Would you print the records as they stand, down to the last character?

##### Data supplied

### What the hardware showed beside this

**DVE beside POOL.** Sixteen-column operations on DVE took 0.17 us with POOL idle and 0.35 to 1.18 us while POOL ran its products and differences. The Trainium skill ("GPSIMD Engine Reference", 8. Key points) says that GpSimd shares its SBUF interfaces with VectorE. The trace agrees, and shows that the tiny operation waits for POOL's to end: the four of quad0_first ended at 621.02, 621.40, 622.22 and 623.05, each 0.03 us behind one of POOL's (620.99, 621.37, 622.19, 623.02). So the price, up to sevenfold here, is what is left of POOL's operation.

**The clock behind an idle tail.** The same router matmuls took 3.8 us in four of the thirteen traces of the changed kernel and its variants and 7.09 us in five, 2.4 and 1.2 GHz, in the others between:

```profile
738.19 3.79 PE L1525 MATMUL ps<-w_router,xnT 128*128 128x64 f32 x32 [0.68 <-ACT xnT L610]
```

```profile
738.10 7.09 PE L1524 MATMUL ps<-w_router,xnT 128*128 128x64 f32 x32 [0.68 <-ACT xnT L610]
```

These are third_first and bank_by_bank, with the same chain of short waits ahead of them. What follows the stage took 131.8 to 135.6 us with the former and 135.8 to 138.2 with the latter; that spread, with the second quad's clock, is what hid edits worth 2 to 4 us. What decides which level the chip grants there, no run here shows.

##########

:: Response to this exercise ::
### What the hardware showed beside this

**DVE beside POOL.** Sixteen-column operations on DVE took 0.17 us with POOL idle and 0.35 to 1.18 us while POOL ran its products and differences. The Trainium skill ("GPSIMD Engine Reference", 8. Key points) says that GpSimd shares its SBUF interfaces with VectorE. The trace agrees, and shows that the tiny operation waits for POOL's to end: the four of quad0_first ended at 621.02, 621.40, 622.22 and 623.05, each 0.03 us behind one of POOL's (620.99, 621.37, 622.19, 623.02). So the price, up to sevenfold here, is what is left of POOL's operation.

**The clock behind an idle tail.** The same router matmuls took 3.8 us in four of the thirteen traces of the changed kernel and its variants and 7.09 us in five, 2.4 and 1.2 GHz, in the others between:

```profile
738.19 3.79 PE L1525 MATMUL ps<-w_router,xnT 128*128 128x64 f32 x32 [0.68 <-ACT xnT L610]
```

```profile
738.10 7.09 PE L1524 MATMUL ps<-w_router,xnT 128*128 128x64 f32 x32 [0.68 <-ACT xnT L610]
```

These are third_first and bank_by_bank, with the same chain of short waits ahead of them. What follows the stage took 131.8 to 135.6 us with the former and 135.8 to 138.2 with the latter; that spread, with the second quad's clock, is what hid edits worth 2 to 4 us. What decides which level the chip grants there, no run here shows.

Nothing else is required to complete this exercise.